About the job
AI Trainer: Code Generation Specialist
Overview
Join our dynamic team at embedding-vc, where we are dedicated to advancing the capabilities of large language models in understanding and generating real-world code. Our focus lies in evaluating and enhancing multi-step reasoning pathways derived from actual GitHub repositories, with the aim of delivering high-quality and reliable code generation outputs.

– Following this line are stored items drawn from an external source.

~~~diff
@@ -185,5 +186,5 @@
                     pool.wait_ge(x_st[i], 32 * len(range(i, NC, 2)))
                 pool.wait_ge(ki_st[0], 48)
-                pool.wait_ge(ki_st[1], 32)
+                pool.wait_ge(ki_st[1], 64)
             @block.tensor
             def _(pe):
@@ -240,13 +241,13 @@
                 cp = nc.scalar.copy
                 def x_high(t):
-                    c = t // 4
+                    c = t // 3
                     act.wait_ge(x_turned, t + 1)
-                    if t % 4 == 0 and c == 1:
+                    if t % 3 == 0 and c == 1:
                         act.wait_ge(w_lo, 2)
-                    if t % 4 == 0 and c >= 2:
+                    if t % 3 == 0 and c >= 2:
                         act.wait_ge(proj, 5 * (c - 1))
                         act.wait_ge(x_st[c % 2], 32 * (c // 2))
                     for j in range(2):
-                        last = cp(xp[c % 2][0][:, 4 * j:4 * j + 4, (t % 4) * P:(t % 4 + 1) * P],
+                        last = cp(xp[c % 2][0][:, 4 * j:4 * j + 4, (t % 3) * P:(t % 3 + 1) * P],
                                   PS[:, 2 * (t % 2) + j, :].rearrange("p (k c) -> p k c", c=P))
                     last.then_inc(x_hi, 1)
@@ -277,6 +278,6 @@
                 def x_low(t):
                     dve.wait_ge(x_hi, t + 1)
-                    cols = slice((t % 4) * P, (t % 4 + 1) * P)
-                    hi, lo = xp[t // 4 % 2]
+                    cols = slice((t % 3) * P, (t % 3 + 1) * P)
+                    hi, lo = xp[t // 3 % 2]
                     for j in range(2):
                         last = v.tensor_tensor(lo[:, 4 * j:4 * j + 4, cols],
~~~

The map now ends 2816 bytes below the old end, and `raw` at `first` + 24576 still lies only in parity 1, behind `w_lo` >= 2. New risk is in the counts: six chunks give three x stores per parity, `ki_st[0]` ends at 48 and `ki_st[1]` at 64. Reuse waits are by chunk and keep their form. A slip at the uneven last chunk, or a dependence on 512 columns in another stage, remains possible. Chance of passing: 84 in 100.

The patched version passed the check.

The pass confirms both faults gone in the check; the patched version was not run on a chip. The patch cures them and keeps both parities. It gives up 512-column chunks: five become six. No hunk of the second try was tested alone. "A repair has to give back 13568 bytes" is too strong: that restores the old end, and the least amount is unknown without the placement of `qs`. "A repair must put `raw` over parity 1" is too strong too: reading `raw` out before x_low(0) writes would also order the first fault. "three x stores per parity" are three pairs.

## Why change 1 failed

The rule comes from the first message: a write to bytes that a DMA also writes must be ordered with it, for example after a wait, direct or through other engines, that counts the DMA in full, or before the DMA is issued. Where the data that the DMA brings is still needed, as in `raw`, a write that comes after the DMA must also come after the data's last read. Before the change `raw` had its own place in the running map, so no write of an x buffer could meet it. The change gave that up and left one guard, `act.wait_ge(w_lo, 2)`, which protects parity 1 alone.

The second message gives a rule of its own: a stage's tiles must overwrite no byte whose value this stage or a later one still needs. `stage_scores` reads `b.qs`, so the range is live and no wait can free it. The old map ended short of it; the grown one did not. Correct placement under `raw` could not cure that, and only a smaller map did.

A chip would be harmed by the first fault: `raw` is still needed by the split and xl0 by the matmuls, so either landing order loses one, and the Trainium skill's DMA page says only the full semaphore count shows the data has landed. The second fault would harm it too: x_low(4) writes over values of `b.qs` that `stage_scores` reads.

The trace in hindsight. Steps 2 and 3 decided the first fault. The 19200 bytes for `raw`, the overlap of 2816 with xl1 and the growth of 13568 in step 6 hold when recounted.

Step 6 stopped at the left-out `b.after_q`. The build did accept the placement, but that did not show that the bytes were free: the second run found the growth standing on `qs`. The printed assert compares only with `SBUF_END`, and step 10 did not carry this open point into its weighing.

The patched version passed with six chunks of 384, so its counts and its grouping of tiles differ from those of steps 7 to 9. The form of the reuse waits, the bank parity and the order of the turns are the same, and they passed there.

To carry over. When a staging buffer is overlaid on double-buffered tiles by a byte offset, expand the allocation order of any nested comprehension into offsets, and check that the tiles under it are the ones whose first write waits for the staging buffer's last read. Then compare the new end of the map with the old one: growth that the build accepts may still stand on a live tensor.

This long-term initiative requires engineers who possess strong engineering judgment and a deep understanding of complex coding environments. You will engage with intricate code paths and reasoning flows across various platforms.
Your Responsibilities
As an AI Trainer, you will assess and enhance multi-step reasoning trajectories generated from live production repositories. Your key tasks will include:
- Reviewing and analyzing model-generated reasoning sequences
- Identifying logical inconsistencies or weak reasoning steps
- Improving trajectory structures to yield robust, production-grade outputs
- Evaluating reasoning quality across diverse programming environments
This role is more aligned with debugging model logic and reasoning systems than traditional annotation tasks.
Qualifications We Seek
We are in search of engineers with extensive hands-on development experience and a robust familiarity with real codebases. Ideal candidates will:
- Be proficient in at least two mainstream programming languages, such as Python, C++, Java, TypeScript, or JavaScript
- Have practical development experience in areas including backend systems, frontend applications, algorithms, testing, and infrastructure
- Be adept at navigating and reasoning through large GitHub repositories
- Possess strong written communication skills
Experience contributing to highly visible or popular GitHub repositories is a significant advantage.
Additional Information
We plan to onboard approximately 10 to 20 engineers for this ongoing initiative. A brief qualification exercise may be required prior to joining.